Ginny stood aside so Thurston could go into the tiny WC attached to the room. He closed the door, but the sound of his retching was still loud, the sound of a revving engine with dirt caught in it somewhere.

Ginny felt a wave of faintness rush through her head, seeming to lift her and make her light. She fought it off. When she looked back at Twitch, he was just closing his cell phone. “No answer from Rusty,” he said. “I left a voice mail. Anyone else? What about Rennie?”

“No!” She almost shuddered. “Not him.”

“My sister? Andi, I mean?”

Ginny only looked at him.

Twitch looked back for a moment, then dropped his eyes. “Maybe not,” he mumbled.

Ginny touched him above the wrist. His skin was cold with shock. She supposed her own was, too. “If it’s any comfort,” she said, “I think she’s trying to get clean. She came to see Rusty, and I’m pretty sure that was what it was about.”

Twitch ran his hands down the sides of his face, turning it for a moment into an opéra bouffe mask of sorrow. “This is a nightmare.”
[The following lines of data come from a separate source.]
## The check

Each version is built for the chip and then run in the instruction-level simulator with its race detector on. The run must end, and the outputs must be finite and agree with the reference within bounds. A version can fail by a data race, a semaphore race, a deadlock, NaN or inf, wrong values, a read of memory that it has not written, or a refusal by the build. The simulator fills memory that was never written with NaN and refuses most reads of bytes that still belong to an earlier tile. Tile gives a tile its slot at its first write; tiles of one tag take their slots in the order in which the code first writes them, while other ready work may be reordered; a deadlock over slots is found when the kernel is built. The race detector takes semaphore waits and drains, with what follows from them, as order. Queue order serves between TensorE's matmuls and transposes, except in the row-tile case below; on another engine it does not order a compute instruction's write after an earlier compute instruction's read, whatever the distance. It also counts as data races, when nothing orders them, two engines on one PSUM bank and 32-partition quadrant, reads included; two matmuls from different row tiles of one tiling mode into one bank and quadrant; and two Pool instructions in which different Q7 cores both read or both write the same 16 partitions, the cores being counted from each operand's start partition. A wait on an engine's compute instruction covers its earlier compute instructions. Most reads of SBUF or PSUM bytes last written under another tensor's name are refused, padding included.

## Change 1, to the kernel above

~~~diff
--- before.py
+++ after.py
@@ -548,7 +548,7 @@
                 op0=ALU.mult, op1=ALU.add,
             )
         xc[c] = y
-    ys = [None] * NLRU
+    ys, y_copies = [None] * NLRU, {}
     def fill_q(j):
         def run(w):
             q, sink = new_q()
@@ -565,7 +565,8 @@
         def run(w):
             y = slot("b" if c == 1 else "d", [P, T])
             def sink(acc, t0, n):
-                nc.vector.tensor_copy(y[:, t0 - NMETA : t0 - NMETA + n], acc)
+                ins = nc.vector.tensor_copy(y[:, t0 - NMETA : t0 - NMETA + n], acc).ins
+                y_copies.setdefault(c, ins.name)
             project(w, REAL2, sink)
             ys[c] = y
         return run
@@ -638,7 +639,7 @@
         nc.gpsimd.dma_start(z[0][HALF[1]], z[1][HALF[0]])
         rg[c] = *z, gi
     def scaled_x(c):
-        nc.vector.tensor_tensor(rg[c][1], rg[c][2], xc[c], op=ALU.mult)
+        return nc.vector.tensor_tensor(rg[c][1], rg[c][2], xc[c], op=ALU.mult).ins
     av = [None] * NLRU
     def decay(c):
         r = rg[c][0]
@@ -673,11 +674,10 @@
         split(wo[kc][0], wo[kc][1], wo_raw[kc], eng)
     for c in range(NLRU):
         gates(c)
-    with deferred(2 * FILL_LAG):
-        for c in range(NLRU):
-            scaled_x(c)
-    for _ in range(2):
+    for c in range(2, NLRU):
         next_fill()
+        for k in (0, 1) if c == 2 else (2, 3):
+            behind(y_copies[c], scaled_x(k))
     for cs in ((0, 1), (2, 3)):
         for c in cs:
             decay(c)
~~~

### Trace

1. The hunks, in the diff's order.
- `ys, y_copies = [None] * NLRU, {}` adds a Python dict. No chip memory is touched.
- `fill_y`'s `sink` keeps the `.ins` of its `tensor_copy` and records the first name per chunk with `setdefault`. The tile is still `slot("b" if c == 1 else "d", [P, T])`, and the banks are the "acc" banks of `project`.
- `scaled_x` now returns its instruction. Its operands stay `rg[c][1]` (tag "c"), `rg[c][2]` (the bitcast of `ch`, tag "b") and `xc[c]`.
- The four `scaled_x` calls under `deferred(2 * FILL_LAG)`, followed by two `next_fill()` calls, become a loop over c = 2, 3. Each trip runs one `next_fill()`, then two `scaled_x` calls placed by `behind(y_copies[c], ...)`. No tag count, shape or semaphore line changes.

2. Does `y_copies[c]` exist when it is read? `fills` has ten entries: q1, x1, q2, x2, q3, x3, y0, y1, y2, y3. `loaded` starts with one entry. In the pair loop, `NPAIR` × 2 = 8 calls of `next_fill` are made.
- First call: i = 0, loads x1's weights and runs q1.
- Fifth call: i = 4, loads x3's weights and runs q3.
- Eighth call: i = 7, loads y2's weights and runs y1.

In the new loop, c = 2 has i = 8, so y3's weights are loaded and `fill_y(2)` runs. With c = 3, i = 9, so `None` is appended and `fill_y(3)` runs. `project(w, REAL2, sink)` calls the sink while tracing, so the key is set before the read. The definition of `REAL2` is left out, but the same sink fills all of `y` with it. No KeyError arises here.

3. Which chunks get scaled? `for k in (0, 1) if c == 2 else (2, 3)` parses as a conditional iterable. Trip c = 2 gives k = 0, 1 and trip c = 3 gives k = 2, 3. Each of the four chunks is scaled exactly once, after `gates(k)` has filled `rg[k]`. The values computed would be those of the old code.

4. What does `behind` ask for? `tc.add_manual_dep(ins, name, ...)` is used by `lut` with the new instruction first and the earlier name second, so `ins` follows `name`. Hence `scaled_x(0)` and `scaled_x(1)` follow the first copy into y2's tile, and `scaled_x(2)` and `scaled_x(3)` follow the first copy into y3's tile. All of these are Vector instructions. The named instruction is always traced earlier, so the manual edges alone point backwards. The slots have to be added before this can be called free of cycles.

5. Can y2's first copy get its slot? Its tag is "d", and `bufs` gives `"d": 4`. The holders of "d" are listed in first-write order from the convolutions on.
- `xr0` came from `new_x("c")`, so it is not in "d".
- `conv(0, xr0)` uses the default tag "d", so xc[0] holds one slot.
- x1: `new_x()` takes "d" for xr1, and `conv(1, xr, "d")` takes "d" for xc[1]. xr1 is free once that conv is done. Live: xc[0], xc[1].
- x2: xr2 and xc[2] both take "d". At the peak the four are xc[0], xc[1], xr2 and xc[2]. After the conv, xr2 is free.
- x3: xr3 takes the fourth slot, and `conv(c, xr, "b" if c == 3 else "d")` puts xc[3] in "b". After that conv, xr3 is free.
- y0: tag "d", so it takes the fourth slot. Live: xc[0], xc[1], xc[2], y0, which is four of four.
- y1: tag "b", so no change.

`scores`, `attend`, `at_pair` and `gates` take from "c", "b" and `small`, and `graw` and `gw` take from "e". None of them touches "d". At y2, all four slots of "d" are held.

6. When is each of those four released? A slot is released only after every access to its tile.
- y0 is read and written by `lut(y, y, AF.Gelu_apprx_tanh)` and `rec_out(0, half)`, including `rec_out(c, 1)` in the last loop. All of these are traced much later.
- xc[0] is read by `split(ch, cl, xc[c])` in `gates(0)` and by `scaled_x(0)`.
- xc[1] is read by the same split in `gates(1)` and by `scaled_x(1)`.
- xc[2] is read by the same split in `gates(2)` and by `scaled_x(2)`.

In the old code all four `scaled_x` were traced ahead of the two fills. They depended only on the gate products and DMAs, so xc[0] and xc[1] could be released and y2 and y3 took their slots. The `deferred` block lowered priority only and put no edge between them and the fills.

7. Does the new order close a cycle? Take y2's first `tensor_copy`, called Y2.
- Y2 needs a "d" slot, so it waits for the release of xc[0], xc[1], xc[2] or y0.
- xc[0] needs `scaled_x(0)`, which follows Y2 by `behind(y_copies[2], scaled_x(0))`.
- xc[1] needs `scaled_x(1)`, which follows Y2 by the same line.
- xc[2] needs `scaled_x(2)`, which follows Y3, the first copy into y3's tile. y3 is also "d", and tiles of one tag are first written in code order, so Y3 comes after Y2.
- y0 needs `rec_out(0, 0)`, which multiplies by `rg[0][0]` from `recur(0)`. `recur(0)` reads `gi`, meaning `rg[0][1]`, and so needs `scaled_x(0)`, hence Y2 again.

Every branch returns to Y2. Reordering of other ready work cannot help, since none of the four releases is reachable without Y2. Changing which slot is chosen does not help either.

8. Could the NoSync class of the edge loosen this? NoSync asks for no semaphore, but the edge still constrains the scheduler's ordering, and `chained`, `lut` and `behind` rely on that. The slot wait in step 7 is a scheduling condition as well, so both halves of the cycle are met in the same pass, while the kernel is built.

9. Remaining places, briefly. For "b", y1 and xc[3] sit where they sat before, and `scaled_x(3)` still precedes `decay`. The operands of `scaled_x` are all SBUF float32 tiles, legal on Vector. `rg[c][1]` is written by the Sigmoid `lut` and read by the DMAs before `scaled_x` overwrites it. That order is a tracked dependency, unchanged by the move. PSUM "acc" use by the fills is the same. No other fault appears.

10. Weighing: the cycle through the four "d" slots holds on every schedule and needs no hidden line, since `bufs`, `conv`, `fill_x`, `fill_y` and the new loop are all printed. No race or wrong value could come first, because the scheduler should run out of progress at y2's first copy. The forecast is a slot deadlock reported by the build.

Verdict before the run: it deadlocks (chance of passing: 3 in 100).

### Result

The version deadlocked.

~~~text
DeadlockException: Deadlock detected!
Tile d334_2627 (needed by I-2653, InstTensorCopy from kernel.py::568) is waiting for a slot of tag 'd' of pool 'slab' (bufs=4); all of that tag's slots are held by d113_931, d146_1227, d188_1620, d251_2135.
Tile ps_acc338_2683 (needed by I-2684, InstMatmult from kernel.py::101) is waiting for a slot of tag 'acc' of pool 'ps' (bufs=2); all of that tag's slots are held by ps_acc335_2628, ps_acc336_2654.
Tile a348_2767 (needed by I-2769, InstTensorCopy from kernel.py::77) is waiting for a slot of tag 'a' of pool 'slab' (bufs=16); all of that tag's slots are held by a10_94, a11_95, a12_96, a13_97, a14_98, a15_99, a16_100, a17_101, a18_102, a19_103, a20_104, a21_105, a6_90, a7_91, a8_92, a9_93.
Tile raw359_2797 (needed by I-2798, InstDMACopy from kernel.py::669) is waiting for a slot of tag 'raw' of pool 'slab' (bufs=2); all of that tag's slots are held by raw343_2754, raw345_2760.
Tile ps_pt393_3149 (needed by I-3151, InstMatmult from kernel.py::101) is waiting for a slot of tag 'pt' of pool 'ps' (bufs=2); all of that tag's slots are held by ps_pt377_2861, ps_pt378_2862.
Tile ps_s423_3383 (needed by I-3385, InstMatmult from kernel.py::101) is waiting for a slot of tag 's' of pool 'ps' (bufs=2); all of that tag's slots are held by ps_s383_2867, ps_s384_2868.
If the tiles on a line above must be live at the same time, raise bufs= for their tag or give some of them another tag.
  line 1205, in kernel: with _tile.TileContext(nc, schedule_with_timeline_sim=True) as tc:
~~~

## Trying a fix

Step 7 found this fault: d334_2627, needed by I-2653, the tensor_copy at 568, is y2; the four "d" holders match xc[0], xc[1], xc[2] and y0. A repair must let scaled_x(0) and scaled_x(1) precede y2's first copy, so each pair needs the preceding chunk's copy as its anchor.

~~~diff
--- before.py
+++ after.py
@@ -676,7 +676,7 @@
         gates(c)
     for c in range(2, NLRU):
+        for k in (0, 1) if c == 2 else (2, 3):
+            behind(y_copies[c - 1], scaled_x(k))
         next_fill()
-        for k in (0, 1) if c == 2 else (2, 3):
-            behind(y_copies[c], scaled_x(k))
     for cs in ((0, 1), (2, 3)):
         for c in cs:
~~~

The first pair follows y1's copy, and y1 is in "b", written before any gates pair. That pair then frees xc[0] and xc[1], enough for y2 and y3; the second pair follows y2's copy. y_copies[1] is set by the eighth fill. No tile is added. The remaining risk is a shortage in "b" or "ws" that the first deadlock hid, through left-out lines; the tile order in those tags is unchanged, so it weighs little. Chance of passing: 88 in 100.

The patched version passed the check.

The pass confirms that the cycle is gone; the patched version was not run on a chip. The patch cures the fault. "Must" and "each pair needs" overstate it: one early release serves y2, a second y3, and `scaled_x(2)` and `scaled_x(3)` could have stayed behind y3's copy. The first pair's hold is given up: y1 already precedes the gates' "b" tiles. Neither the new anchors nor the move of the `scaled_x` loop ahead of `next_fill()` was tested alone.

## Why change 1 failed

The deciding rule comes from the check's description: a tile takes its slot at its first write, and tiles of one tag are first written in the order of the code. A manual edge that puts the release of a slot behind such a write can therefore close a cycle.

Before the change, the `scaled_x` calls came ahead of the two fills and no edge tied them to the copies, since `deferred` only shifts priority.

“Yes,” Ginny said simply. Then she took out her cell phone again.

“Who you gonna call?” Twitch managed a little smile. “Ghost-busters?”

“No. If Andi and Big Jim are out, who does that leave?”

“Sanders, but he’s dogshit-useless and you know it. Why don’t we just clean up the mess? Thurston’s right, what happened here is obvious.”

Thurston came out of the bathroom. He was wiping his mouth with a paper towel. “Because there are rules, young man. And under the circumstances, it’s more important than ever that we follow them. Or at least give it the good old college try.”

Twitch looked up and saw Sammy Bushey’s brains drying high on one wall. What she had used to think with now looked like a clot of oatmeal. He burst into tears.

Andy Sanders was sitting in Dale Barbara’s apartment, on the side of Dale Barbara’s bed. The window was filled with orange fireglare from the burning Democrat building next door. From above him he heard footsteps and muffled voices—men on the roof, he assumed.

He had brought a brown bag with him when he climbed the inside staircase from the pharmacy below. Now he took out the contents: a glass, a bottle of Dasani water, and a bottle of pills. The pills were OxyContin tablets. The label read HOLD FOR A. GRINNELL. They were pink, the twenties. He shook some out, counted, then shook out more. Twenty. Four hundred milligrams. It might not be enough to kill Andrea, who’d had time to build up a tolerance, but he was sure it would do quite well for him.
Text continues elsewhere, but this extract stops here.